= RMO (Norwegian resistance) =

RMO was a Norwegian clandestine organization for naval intelligence during World War II, led from Oslo. The organization operated from Spring 1942 until the end of the war in the spring of 1945.

==Establishment==
RMO was established by Kapteinløytnant Andreas Rygg, as an initiative from naval attaché Hans Henriksen at the Norwegian legation in Stockholm. Because of the German mass arrest of Norwegian military officers in 1943, Rygg fled to Sweden, and the organization was subsequently led by Martin Siem and Sigurd Sverdrup.

==Network==
RMO's primary goal was to establish contacts in the cities along the Norwegian coast. The contact persons were typically harbourmasters, maritime pilots and other sea workers or harbour workers.
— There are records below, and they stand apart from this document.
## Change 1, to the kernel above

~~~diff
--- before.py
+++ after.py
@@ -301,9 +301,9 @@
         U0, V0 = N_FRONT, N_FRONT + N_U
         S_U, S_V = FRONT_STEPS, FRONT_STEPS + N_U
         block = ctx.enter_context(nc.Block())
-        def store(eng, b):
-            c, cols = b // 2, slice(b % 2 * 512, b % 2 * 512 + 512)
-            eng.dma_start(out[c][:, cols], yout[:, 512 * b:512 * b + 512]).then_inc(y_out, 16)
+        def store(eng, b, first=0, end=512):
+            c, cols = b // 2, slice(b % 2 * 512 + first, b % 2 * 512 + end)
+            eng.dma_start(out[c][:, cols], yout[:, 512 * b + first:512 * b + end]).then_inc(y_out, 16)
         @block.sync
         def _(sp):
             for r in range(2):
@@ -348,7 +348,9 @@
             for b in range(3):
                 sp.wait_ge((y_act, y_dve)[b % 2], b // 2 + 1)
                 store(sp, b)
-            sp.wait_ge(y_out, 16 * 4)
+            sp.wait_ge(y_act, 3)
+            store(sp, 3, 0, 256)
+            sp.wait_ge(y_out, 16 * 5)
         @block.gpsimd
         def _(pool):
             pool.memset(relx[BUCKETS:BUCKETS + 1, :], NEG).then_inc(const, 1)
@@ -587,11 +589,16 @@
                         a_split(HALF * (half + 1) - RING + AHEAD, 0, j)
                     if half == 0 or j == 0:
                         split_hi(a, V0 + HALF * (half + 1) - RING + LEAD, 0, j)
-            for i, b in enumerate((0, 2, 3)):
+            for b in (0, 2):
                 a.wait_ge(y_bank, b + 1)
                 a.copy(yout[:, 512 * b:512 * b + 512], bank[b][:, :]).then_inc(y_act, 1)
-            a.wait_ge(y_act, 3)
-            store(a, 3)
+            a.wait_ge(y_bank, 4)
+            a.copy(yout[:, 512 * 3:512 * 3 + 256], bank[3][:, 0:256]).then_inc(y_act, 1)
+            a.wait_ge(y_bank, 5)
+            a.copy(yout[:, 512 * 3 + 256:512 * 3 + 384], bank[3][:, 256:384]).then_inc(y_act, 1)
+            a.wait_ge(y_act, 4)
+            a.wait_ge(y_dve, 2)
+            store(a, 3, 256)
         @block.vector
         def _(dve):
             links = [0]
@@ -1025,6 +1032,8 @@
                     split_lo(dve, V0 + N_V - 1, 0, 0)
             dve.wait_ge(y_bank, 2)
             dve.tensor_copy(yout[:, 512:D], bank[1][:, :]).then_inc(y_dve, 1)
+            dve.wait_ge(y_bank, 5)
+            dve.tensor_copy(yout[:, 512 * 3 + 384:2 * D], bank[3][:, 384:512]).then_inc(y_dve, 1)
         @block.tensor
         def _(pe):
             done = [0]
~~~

Siem and Sverdrup had earlier cooperated with Gunnar Sønsteby, and this cooperation continued after RMO was formed. RMO used Sønsteby's courier network to bring messages to Stockholm, and Sønsteby's organization obtained reliable information on ships and traffic. In addition to Oslo, ROM had branches in cities such as Halden, Kristiansand, Stavanger, Haugesund, Bergen, Trondheim and Tromsø. When Rygg moved to Stockholm in 1943, he was employed as second-in-command at the office MI II, the section for military intelligence at the Norwegian legation in Stockholm, and from then on it was possible to coordinate XU's and RMO's activities in the seaport towns. RMO also cooperated with the Milorg department for naval intelligence EV 13. The initial Trondheim group was destroyed by the Gestapo during 1943, but another group with contacts at Trondheim harbour and the submarine harbour was initiated in 1944. In Oslo RMO also had contacts at the Norwegian Maritime Directorate, the Norwegian Hydrographic Service, the Lighthouse administration, the Railways and the Telegraph.

==Intelligence==
Most of the information collected by RMO was of a static nature. Some also had operative value. Information from Oslo harbour provided by RMO was important for the sabotage missions against German ships in Oslo, carried out by SOE (NOR.I.C.1) agents Max Manus, Gregers Gram and others.

==Post war==
RMO was intact until the end of World War II. After the war the organization was supposed to be dissolved, along with other intelligence networks such as XU and Zero. During the Cold War agents from the war period might have been recruited to intelligence networks or Stay-behind groups.